[Stored data entries]
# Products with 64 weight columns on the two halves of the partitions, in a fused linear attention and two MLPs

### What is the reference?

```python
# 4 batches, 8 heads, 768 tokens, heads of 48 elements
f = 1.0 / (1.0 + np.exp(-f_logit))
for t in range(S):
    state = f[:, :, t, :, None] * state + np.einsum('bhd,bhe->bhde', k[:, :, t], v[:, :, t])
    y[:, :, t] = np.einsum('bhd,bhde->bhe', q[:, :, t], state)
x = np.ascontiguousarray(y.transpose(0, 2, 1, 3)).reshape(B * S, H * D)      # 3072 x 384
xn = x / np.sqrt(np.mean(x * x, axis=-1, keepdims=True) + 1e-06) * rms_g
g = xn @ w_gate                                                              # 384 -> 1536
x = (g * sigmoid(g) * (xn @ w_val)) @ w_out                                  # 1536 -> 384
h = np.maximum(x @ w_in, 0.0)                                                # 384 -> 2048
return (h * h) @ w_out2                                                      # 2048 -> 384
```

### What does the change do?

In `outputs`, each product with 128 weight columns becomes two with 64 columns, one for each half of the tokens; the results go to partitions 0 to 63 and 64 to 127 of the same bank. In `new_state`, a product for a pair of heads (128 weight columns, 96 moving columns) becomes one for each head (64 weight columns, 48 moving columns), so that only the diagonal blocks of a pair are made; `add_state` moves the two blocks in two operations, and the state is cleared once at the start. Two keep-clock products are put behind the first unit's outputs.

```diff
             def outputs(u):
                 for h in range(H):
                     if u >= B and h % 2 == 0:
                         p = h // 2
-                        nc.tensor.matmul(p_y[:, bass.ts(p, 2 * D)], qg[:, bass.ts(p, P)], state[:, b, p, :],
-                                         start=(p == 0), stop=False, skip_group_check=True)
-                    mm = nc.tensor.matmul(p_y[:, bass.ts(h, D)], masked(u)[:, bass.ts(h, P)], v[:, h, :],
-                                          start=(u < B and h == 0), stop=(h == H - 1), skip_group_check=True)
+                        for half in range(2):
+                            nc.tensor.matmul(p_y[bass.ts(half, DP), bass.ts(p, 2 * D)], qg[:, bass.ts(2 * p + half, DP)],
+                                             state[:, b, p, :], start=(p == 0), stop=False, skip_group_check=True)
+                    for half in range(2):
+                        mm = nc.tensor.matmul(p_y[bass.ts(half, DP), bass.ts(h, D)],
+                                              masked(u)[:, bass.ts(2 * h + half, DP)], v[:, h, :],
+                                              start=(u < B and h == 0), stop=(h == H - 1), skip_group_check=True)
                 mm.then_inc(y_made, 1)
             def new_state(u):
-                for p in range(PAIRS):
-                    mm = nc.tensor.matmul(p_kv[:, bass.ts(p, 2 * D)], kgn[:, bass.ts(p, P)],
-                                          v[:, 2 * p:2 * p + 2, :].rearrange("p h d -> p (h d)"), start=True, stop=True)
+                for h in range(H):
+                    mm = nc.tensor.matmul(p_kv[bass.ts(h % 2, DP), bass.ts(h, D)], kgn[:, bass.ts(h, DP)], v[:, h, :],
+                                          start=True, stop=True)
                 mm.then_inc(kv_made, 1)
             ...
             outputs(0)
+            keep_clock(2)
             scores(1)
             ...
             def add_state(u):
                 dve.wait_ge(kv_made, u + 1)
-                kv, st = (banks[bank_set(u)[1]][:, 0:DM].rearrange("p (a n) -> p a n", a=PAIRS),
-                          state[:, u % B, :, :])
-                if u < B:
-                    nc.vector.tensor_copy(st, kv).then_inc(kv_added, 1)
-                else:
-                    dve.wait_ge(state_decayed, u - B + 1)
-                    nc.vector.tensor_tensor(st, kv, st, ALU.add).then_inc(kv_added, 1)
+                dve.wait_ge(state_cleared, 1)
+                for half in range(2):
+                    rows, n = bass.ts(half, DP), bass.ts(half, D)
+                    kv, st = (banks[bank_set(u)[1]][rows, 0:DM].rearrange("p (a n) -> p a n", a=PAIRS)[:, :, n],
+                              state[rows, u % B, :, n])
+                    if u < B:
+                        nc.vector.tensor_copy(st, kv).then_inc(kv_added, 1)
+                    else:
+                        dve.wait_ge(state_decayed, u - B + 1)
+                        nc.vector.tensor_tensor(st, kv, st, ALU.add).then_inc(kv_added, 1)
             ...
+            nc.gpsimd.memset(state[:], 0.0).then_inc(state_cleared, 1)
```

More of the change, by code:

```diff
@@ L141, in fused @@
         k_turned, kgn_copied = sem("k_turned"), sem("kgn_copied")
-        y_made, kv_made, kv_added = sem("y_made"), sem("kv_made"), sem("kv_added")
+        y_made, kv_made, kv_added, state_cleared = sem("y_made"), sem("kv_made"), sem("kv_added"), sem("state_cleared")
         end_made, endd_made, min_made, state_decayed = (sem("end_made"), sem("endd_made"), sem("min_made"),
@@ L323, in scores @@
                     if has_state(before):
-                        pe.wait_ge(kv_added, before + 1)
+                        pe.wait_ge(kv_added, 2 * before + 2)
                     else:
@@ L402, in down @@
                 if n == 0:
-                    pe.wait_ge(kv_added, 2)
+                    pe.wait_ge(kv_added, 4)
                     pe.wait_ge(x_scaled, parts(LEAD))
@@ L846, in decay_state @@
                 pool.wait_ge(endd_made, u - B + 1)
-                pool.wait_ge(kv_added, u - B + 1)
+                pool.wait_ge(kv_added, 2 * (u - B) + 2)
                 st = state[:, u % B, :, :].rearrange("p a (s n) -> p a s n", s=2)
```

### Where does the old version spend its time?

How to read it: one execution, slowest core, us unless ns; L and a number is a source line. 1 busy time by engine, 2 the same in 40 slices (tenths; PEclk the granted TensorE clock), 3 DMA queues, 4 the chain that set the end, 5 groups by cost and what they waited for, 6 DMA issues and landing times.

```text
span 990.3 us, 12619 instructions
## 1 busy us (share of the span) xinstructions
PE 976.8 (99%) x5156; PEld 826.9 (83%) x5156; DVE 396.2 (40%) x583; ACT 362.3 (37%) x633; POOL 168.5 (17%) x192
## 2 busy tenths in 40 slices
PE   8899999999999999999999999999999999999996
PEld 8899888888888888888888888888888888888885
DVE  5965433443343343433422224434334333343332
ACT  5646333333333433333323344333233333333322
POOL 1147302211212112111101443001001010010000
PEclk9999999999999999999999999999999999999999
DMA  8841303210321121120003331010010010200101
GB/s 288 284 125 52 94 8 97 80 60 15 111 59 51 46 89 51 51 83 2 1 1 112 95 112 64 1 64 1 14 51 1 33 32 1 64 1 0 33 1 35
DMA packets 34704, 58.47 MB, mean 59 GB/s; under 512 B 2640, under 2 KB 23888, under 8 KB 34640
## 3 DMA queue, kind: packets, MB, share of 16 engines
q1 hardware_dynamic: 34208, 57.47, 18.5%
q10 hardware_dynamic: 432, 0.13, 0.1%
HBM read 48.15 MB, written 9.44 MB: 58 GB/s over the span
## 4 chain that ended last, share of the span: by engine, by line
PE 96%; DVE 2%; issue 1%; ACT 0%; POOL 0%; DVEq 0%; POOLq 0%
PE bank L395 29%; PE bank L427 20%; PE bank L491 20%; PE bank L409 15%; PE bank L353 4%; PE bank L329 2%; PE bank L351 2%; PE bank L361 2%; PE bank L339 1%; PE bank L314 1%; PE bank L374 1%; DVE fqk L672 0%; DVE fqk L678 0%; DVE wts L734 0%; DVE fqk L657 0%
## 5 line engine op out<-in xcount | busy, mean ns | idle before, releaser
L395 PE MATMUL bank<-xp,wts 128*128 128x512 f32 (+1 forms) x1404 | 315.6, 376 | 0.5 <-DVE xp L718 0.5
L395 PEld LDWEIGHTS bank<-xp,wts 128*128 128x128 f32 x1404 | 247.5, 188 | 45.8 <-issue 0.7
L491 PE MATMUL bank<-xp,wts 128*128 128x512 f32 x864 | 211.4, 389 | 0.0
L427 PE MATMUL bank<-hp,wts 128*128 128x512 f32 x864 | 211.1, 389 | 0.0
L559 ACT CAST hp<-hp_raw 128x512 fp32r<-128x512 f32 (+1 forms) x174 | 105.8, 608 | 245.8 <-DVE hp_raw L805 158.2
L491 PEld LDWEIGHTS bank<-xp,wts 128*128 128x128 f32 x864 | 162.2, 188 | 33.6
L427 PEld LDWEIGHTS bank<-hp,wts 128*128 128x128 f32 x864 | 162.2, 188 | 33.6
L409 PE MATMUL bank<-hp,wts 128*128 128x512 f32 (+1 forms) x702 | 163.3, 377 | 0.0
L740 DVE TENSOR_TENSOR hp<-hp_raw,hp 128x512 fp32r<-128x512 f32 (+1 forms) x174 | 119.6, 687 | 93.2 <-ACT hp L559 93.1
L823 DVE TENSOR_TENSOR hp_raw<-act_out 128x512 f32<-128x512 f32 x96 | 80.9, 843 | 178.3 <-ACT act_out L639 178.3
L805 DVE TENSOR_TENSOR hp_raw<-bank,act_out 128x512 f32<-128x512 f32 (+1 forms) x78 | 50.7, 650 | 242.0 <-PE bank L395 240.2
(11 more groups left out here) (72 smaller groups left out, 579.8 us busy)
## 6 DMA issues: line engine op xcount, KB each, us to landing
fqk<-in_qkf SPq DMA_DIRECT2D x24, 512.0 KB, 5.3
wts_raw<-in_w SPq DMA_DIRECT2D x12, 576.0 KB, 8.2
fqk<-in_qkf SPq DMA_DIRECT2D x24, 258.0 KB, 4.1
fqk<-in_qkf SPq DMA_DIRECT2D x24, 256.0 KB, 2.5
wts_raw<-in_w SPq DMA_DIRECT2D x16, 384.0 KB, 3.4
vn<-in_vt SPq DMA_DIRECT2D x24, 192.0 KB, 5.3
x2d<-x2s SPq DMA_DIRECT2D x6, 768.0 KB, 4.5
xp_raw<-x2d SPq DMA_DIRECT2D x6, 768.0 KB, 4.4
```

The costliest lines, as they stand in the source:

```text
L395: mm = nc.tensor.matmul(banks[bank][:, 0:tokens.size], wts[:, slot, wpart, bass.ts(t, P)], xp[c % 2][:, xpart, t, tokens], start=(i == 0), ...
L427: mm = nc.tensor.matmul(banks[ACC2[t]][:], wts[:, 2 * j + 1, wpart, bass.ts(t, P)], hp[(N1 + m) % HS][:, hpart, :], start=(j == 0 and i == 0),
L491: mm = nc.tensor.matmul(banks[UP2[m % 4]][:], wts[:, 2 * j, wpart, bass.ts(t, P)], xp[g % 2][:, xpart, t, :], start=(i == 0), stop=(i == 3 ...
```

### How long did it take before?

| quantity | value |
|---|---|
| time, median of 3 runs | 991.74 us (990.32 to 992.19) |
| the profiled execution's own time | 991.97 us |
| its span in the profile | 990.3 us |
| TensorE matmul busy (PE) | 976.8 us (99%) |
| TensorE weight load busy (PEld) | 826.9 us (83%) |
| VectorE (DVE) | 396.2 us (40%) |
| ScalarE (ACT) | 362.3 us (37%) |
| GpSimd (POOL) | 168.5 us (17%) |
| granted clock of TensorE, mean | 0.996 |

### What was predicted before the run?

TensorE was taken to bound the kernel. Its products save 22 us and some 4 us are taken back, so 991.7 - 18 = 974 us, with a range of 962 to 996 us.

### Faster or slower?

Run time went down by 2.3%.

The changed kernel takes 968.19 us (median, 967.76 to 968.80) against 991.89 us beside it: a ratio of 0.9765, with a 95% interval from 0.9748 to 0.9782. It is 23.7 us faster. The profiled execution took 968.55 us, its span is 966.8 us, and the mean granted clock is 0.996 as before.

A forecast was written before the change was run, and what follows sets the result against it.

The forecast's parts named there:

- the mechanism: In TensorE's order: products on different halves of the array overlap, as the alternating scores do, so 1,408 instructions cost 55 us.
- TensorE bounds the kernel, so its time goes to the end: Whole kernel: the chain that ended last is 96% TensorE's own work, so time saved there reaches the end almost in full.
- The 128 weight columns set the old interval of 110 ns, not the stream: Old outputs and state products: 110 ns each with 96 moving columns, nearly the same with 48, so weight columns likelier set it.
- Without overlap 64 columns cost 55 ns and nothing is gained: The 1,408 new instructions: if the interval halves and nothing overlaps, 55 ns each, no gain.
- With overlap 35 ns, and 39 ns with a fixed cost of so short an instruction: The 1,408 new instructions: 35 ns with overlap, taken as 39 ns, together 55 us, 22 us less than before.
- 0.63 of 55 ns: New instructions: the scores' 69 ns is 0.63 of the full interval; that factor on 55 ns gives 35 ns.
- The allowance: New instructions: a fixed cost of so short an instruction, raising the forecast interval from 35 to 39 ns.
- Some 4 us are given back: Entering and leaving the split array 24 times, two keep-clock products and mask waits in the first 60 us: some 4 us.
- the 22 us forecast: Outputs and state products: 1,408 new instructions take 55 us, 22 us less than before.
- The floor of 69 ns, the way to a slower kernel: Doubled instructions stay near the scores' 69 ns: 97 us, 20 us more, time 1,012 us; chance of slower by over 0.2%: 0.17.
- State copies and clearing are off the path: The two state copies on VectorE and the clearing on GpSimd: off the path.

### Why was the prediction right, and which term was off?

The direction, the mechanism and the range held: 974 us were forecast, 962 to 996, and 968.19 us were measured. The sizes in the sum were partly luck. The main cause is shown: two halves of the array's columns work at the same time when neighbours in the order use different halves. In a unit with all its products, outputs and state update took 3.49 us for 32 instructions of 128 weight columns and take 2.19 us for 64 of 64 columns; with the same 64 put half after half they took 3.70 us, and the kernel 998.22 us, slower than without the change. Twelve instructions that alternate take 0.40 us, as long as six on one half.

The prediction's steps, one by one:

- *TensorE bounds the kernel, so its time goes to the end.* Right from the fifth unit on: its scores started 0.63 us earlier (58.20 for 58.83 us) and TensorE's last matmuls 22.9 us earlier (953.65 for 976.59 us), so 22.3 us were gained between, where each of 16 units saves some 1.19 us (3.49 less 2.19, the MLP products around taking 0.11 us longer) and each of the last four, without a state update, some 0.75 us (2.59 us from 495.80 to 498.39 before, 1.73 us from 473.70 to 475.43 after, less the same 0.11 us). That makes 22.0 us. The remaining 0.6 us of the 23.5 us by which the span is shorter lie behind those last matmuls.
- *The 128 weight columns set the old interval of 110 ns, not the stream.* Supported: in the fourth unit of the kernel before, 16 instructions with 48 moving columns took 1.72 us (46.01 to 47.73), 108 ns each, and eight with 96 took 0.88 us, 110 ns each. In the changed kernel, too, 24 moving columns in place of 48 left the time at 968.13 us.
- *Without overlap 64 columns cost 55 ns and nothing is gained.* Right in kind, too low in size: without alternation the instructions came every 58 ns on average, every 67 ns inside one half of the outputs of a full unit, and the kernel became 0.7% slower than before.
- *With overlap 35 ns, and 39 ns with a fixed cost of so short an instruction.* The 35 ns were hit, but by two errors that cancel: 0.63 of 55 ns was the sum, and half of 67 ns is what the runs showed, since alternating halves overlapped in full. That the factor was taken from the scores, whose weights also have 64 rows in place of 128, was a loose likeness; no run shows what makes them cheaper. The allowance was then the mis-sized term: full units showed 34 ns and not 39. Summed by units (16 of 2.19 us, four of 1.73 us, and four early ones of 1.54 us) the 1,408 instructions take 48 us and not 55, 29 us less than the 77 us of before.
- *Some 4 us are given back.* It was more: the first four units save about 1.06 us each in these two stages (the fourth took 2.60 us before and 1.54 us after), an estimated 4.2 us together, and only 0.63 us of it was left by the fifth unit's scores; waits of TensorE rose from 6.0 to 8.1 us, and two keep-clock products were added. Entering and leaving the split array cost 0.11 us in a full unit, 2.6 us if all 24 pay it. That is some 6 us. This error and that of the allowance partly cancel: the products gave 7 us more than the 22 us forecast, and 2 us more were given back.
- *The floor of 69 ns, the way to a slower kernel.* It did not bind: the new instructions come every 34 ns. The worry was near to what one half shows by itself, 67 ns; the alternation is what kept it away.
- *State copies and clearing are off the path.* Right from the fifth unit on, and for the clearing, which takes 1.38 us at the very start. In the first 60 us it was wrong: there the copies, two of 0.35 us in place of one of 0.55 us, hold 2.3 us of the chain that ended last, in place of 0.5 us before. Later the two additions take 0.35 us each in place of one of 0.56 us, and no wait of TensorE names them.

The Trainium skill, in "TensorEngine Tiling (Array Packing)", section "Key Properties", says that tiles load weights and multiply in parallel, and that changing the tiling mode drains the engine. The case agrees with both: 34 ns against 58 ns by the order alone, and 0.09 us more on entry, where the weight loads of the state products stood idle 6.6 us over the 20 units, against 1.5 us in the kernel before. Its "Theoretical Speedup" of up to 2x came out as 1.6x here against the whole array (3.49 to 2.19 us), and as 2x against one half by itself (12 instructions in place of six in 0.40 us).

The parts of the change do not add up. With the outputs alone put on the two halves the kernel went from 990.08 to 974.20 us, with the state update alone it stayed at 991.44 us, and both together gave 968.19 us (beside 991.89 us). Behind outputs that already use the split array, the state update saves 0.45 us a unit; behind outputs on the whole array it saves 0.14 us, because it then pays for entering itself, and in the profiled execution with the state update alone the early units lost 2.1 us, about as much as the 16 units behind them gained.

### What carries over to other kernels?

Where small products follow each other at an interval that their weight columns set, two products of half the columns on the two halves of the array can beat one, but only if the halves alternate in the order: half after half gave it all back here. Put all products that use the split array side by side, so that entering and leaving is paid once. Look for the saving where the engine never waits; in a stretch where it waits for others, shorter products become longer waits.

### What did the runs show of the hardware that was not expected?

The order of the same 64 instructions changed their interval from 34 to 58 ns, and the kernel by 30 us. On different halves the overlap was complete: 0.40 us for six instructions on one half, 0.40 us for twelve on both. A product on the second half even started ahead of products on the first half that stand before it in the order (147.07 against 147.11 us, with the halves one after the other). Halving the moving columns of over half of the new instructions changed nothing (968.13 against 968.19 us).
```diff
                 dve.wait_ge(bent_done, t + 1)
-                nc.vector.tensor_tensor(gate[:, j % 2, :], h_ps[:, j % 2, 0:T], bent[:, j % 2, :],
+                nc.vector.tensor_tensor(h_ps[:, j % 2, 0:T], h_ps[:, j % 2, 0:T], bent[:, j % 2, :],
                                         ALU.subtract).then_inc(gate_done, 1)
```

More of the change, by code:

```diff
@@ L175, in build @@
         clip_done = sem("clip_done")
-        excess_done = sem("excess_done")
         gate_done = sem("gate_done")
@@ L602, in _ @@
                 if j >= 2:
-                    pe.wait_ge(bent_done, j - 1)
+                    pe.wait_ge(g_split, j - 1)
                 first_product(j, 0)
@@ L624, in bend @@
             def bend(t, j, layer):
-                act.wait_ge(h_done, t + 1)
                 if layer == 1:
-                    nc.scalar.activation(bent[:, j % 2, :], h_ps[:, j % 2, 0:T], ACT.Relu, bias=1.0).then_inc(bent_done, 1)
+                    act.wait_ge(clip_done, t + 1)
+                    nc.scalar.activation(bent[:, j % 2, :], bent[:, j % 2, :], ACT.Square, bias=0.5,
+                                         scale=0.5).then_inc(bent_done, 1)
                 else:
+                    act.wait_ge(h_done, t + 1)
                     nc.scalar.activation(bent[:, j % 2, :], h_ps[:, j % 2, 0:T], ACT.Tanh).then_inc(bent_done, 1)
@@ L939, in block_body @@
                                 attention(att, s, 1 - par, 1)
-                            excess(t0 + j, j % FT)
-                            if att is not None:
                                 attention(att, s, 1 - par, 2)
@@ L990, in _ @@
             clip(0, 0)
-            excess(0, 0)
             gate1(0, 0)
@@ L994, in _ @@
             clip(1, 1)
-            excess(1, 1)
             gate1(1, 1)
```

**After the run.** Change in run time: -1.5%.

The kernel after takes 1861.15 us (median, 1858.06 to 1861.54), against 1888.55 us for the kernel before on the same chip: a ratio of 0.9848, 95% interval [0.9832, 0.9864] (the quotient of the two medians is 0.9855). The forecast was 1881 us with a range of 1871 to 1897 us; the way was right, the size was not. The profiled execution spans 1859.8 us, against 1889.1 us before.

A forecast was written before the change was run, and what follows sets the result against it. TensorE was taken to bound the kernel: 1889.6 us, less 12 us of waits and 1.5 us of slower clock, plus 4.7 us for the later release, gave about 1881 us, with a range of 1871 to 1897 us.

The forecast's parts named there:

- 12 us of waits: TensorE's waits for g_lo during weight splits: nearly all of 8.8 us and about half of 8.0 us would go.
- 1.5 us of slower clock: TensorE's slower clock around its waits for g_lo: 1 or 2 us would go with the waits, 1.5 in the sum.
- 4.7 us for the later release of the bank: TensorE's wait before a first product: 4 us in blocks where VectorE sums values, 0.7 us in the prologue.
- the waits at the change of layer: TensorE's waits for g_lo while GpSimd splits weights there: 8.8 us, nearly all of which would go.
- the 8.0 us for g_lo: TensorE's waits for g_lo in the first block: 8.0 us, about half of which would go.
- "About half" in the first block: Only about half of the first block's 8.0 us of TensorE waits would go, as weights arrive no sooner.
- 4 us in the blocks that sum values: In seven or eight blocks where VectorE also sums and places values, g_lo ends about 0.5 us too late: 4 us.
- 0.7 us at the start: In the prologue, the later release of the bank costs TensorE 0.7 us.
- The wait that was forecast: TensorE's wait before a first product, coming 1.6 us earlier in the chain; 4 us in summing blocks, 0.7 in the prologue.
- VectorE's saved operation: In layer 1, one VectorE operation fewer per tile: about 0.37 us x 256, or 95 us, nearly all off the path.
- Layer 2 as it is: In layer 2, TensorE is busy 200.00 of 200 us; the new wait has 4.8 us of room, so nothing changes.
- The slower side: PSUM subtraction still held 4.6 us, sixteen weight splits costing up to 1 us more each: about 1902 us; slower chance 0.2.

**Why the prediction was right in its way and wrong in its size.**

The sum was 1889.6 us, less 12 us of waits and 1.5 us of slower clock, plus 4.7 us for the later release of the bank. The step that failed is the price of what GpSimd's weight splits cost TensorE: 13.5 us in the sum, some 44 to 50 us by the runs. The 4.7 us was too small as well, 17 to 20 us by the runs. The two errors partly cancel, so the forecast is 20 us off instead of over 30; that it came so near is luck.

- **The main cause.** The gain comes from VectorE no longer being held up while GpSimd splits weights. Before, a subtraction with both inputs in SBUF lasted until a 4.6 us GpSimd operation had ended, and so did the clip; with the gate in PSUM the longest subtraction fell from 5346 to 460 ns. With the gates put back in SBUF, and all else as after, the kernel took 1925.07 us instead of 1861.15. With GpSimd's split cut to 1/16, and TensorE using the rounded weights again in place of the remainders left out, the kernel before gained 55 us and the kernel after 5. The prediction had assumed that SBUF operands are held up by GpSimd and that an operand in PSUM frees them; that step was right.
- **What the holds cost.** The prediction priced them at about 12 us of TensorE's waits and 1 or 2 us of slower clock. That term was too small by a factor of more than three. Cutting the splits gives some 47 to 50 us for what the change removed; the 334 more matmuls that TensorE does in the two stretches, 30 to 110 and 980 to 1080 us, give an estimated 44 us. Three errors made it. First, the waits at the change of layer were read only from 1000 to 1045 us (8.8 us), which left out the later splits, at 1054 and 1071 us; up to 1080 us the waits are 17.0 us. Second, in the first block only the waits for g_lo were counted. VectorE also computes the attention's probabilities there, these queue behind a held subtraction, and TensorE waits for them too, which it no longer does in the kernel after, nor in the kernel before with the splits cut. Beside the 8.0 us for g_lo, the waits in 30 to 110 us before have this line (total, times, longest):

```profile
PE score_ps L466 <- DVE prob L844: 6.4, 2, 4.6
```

What needs to be done: What is needed is an exact copy of the lines above, from the one containing "- 4 us in the" through the one containing "- The wait that", with nothing added.

Answer to this exercise:
- 4 us in the blocks that sum values: In seven or eight blocks where VectorE also sums and places values, g_lo ends about 0.5 us too late: 4 us.
- 0.7 us at the start: In the prologue, the later release of the bank costs TensorE 0.7 us.
- The wait that was forecast: TensorE's wait before a first product, coming 1.6 us earlier in the chain; 4 us in summing blocks, 0.7 in the prologue.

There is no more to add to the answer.